Indeed, the for-profit bail industry makes between $1.4 billion and $2.4 billion a year, the American Civil Liberties Union wrote in a 2017 report. An inability to afford bail leaves defendants across the country languishing in pretrial detention bars for extended periods of time

 

The No Money Bail Act does the following:

• Formally ends the use of secured bonds in federal criminal proceedings.

• Provides grants to states that wish to implement alternate pretrial systems and reduce their pretrial detention population.

• Withholds grant funding from states that continue to use money bail systems.

• Requires a study three years after implementation to ensure the new alternate systems are also not leading to disparate detentions rates.

It has always been clear that we have separate criminal justice systems in this country for the poor and for the rich,” the summary reads. “A wealthy person charged with a serious crime may get an ankle monitor and told not to leave the country; a poor person charged with a misdemeanor may sit in a jail cell. And this disproportionately affects minorities — fifty percent of all pretrial detainees are Black or Latinx.”

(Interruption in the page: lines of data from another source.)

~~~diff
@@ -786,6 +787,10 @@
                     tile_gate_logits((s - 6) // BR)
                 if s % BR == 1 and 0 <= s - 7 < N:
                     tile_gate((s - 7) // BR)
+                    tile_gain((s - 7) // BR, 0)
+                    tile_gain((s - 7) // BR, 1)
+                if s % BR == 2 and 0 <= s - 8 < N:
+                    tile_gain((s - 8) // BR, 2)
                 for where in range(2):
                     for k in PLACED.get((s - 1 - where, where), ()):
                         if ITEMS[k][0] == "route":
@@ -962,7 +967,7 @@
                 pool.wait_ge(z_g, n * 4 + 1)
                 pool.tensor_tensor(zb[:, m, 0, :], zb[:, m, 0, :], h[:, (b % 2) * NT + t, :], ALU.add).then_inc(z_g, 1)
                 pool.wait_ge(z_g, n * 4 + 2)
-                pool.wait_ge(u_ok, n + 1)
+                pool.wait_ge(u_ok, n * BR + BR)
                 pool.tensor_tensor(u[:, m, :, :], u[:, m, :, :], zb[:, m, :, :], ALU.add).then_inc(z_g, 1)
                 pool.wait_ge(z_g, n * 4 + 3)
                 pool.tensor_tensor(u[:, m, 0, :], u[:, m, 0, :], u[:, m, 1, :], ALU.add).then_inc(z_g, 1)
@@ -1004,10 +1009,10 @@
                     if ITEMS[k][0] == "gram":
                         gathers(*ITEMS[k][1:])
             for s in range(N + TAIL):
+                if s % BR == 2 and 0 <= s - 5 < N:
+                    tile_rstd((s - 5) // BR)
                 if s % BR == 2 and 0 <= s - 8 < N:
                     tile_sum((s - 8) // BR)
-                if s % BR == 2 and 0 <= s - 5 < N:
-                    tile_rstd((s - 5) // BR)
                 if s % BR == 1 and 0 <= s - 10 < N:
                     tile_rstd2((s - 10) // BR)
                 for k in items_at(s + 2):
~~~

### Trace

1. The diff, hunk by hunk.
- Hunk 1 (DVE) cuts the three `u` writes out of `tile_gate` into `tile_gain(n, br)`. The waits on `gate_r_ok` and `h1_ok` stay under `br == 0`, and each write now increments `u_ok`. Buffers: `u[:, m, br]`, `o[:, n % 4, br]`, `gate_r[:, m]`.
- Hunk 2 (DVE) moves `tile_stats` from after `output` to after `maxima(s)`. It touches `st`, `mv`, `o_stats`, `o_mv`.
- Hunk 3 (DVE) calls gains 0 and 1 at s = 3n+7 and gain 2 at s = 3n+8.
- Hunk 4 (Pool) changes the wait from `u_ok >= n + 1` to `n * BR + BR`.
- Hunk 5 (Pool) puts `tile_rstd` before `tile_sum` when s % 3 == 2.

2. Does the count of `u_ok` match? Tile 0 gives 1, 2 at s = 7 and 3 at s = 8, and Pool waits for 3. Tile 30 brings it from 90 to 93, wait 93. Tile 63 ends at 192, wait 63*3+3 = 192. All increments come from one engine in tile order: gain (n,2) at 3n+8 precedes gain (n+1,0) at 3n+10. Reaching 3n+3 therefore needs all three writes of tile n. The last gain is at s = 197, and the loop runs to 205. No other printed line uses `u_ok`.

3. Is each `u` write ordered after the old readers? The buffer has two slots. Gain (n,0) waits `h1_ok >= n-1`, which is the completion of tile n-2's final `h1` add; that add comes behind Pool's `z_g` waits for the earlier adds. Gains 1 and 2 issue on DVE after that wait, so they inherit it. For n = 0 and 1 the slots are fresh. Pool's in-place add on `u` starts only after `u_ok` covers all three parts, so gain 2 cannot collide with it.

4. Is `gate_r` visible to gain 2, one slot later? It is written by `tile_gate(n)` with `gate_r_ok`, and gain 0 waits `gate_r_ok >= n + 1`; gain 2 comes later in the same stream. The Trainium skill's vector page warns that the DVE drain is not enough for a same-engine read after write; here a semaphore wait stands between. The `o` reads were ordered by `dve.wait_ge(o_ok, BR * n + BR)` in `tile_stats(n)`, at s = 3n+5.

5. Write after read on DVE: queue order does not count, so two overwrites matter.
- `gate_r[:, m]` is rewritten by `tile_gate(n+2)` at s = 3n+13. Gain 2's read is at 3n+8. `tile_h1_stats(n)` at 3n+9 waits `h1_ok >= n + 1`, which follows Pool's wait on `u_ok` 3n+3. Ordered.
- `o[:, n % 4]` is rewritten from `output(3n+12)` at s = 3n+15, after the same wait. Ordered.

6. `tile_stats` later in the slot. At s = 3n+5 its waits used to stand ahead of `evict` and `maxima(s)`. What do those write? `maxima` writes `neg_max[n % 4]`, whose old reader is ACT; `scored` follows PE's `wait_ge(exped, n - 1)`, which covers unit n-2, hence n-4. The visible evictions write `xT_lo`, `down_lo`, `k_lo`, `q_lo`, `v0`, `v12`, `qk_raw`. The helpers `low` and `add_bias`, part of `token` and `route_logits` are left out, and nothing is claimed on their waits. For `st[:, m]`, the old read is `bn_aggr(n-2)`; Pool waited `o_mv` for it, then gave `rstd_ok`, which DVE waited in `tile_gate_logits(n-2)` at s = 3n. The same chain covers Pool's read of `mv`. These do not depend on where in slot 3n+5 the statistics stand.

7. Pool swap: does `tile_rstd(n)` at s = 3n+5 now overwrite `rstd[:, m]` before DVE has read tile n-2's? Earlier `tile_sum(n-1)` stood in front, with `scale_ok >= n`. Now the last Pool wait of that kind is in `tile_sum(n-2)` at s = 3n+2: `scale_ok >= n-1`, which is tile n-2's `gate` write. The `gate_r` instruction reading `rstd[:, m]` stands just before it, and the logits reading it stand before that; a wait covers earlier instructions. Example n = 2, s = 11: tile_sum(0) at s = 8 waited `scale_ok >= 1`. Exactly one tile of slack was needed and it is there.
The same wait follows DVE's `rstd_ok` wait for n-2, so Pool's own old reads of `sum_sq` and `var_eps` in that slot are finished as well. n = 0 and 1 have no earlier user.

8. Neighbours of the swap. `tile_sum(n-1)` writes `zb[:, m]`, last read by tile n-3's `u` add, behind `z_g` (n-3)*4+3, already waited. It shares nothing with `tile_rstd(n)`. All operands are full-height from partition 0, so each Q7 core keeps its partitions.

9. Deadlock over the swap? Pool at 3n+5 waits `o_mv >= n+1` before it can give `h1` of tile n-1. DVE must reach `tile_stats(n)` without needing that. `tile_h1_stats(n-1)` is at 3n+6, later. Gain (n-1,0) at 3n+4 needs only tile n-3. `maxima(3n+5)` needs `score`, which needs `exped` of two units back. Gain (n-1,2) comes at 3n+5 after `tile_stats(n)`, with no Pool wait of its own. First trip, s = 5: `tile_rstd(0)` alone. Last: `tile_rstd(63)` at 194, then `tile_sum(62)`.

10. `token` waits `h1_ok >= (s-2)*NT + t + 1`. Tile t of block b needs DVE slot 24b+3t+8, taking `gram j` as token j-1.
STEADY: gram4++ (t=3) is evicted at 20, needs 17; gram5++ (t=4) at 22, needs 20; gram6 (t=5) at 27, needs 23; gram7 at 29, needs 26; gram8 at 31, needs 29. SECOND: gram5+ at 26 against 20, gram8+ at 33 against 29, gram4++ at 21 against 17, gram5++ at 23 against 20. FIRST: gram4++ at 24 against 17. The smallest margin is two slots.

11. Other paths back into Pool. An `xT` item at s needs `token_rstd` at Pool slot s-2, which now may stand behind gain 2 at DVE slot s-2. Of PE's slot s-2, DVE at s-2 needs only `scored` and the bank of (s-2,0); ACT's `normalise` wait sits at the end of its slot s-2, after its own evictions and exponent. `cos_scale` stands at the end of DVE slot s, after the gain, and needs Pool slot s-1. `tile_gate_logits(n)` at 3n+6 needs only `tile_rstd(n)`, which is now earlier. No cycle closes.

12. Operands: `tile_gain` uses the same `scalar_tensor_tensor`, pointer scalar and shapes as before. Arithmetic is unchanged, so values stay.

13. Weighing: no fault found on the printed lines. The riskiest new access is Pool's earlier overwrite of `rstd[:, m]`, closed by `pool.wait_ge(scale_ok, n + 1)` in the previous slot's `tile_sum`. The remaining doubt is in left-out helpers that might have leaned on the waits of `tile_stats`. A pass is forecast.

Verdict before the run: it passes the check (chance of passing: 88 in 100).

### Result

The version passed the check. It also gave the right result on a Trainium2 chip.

We are fighting hard to bring this discriminatory system to an end by bringing legal challenges all across the country, calling money bail unconstitutional because it creates two separate systems of justice, one for the rich and another for people who are poor. We have filed 12 challenges against money bail in 9 states. Our work is also inspiring potential policy changes at the federal and state levels. We are an endorser of the bill and continue to work closely as it progresses through the Congress.